Cation concentrations were lowered after the cation exchange, showing statistically significant differences; however, sodium concentrations increased significantly (507.22 ± 38 mg/L). Levels of HMF, furfural and phenols were also reduced during the downstream process (Table 6). Monosaccharide (xylose and arabinose) removal was the most efficient after the activated charcoal adsorption (92%).

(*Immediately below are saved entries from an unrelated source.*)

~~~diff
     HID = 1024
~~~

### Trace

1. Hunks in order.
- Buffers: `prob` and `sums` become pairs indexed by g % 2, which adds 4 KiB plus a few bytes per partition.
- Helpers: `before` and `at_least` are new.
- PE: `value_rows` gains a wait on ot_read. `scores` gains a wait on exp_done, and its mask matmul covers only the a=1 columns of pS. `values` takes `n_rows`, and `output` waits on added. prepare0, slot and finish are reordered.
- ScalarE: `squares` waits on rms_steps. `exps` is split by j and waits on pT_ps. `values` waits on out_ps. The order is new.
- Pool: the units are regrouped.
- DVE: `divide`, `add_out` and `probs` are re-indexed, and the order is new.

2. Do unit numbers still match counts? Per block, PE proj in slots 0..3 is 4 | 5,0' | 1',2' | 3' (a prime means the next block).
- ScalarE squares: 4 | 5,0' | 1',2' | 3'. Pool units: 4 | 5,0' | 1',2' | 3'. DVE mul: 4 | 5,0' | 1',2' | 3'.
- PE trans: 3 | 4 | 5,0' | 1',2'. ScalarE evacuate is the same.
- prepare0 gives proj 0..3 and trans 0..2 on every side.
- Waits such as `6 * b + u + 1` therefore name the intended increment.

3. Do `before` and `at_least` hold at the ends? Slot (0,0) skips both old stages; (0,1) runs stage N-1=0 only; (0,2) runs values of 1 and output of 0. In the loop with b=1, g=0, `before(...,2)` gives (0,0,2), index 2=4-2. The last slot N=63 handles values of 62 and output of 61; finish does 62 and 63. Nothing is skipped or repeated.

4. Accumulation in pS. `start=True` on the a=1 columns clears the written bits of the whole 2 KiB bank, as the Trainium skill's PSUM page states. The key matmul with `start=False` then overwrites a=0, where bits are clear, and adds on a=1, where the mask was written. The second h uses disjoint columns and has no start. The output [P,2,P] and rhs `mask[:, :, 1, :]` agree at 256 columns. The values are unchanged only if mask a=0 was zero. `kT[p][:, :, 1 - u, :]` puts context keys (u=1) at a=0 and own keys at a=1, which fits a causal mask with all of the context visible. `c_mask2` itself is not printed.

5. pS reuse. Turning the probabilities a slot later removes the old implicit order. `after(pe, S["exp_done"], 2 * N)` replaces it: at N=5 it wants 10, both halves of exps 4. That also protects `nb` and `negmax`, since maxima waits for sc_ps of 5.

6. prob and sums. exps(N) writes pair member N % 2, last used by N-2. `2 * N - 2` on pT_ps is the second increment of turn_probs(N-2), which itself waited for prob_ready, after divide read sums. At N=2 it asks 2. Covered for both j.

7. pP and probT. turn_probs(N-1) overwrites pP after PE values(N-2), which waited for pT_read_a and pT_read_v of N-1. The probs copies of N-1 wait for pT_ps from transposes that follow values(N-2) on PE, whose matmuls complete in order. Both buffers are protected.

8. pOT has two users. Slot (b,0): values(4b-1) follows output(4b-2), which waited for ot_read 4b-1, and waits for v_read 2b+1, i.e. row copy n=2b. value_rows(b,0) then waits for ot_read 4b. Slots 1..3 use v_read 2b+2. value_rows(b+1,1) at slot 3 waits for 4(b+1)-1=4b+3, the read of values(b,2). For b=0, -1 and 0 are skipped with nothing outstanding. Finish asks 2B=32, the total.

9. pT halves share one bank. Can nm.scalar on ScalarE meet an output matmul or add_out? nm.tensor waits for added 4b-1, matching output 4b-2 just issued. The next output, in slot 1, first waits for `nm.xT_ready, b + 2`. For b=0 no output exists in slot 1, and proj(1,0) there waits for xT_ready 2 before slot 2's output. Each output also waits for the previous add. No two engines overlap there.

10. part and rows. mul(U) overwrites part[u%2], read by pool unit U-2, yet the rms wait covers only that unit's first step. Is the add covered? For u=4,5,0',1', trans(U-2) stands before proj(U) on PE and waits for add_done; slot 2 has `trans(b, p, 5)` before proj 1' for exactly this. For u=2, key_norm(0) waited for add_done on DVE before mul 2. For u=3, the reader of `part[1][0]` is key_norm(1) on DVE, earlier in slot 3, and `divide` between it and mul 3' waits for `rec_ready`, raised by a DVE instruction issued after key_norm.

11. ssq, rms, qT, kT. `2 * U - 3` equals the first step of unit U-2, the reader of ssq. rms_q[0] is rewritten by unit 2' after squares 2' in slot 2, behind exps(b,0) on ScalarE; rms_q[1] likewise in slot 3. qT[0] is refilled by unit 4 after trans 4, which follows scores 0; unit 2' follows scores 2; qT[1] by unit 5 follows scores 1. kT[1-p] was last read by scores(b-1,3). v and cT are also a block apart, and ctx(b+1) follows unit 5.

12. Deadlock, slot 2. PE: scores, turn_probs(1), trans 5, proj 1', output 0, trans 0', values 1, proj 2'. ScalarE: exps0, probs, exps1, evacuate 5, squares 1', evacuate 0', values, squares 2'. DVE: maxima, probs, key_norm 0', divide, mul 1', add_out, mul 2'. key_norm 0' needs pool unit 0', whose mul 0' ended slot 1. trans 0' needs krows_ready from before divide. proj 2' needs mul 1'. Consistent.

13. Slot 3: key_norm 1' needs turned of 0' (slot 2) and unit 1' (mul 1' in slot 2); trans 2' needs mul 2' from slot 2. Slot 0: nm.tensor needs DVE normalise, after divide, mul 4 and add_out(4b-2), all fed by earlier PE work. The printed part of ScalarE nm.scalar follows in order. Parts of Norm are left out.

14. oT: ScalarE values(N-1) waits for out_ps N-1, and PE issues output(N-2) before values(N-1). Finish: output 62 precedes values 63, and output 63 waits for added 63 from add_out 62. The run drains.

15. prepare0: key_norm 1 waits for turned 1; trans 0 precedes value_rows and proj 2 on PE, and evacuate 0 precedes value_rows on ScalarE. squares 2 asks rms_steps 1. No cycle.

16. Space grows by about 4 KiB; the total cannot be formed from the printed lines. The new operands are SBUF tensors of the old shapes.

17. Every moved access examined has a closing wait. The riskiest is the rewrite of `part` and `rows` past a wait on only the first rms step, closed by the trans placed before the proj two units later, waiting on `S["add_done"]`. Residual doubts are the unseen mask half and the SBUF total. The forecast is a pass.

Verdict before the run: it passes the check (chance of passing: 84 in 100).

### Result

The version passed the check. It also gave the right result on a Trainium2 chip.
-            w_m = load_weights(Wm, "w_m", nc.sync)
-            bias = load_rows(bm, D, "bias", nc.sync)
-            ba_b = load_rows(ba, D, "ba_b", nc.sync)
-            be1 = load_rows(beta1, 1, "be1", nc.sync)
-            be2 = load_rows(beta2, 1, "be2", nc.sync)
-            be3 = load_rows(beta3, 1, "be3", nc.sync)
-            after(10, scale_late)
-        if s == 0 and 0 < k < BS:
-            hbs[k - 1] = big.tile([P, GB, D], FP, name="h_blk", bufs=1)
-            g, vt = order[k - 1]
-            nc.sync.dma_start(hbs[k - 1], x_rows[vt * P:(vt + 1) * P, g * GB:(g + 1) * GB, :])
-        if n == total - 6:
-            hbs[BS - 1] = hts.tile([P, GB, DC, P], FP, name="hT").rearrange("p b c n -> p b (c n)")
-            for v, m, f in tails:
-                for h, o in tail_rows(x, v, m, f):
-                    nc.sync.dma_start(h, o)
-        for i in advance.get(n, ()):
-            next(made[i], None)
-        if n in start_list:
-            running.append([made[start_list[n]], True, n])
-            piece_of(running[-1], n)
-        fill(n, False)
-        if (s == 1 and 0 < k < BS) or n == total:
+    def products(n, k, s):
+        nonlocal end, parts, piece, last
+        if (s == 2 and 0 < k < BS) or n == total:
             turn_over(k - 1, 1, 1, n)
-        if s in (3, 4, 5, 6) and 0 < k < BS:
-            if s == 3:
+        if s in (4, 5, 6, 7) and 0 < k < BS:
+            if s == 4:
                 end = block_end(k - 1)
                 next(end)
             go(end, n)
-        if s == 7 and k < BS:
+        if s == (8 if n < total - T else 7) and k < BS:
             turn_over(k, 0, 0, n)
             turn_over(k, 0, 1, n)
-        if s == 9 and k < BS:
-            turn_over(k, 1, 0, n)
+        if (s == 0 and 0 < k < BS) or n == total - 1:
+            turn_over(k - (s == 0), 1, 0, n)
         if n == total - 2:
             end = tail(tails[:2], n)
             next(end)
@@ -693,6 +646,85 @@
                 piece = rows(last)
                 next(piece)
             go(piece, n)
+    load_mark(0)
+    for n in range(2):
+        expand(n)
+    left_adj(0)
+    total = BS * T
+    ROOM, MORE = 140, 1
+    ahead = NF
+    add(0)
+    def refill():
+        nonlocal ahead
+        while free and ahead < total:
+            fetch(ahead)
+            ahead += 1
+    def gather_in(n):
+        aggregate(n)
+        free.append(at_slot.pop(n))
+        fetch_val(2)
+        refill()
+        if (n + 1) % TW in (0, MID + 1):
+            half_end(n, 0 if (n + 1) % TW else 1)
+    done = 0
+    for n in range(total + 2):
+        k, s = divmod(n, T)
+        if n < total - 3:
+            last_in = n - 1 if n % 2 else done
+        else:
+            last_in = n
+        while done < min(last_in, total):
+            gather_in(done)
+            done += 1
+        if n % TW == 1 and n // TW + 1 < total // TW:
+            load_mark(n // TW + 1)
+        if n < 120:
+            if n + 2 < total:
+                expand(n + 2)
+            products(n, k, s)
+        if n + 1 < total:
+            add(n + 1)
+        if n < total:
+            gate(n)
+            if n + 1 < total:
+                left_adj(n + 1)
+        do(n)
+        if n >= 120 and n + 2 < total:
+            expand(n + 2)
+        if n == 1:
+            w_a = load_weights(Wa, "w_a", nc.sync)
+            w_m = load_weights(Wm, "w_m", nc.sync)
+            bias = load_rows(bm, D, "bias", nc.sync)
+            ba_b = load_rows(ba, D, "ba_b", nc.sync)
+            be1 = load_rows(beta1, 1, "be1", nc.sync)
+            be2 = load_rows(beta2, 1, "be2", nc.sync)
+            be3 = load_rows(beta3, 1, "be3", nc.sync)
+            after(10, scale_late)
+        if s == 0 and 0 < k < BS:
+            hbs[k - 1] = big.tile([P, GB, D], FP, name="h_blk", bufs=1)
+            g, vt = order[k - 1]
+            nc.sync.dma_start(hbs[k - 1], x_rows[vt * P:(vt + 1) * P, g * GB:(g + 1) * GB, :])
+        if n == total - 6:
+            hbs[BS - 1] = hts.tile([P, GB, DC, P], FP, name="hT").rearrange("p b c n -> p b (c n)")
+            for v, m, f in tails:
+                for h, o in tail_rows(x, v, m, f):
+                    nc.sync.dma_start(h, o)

It was noticed that XOS concentrations registered a slight decrease during the down-streaming process; however, no statistically significant differences were noted.

Table 6

Removal of furfural, HMF and phenols after the down-streaming process.

Parameters		Resins
Parameter	Hydrolysate D Severity Factor 3.53	MN502	AC	A103S	C150S
HMF (mg/L)	9.71 ± 0.02	0.50 ± 0.01	<0.004	0.71 ± 0.01	0.65 ± 0.01
Furfural (mg/L)	139 ± 0.3	2.31 ± 0.1	<0.0124	<0.0124	5.37 ± 0.1
Phenol (mg/L)	16.66 ± 0.02	<0.079	<0.079	<0.079	16.20 ± 0.01
Kresol (mg/L)	<0.058	<0.058	<0.058	<0.058	<0.058
Catechol (mg/L)	<0.027	<0.027	<0.027	<0.027	<0.027
Guajacol (mg/L)	3.81 ± 0.01	<0.008	<0.008	<0.008	<0.008

Finally, it should be noted that the optimization of the downstream processing was not aim of the present work but is certainly needed to create feasible processes.

4. Conclusions

Our work showed that wheat straw could represent a low-cost alternative for production of fermentable sugars and xylo-oligosaccharides with low DP. Among the treatments applied, alkaline and enzymatic treatment with xylanase showed better results in terms of sugar release (glucose, xylose and arabinose) (18 g/L sugars), while XOS were generally released in lower amounts (highest concentration of 1.33 g/L). Refining experiments were carried out to obtain a purified fraction for potential food applications by using anion and cation exchange chromatography. The polymer adsorber resin MN-502 showed efficient removal of salts, cations, phenols and furan derivatives. However, further optimization treatments targeting a more efficient fractioning of the wheat straw are needed to obtain higher XOS yields in a purified form. Therefore, the integrated strategies in sugar-based biorefineries should target maximal sugar recoveries and fractioning processes that facilitate further conversion processes [72].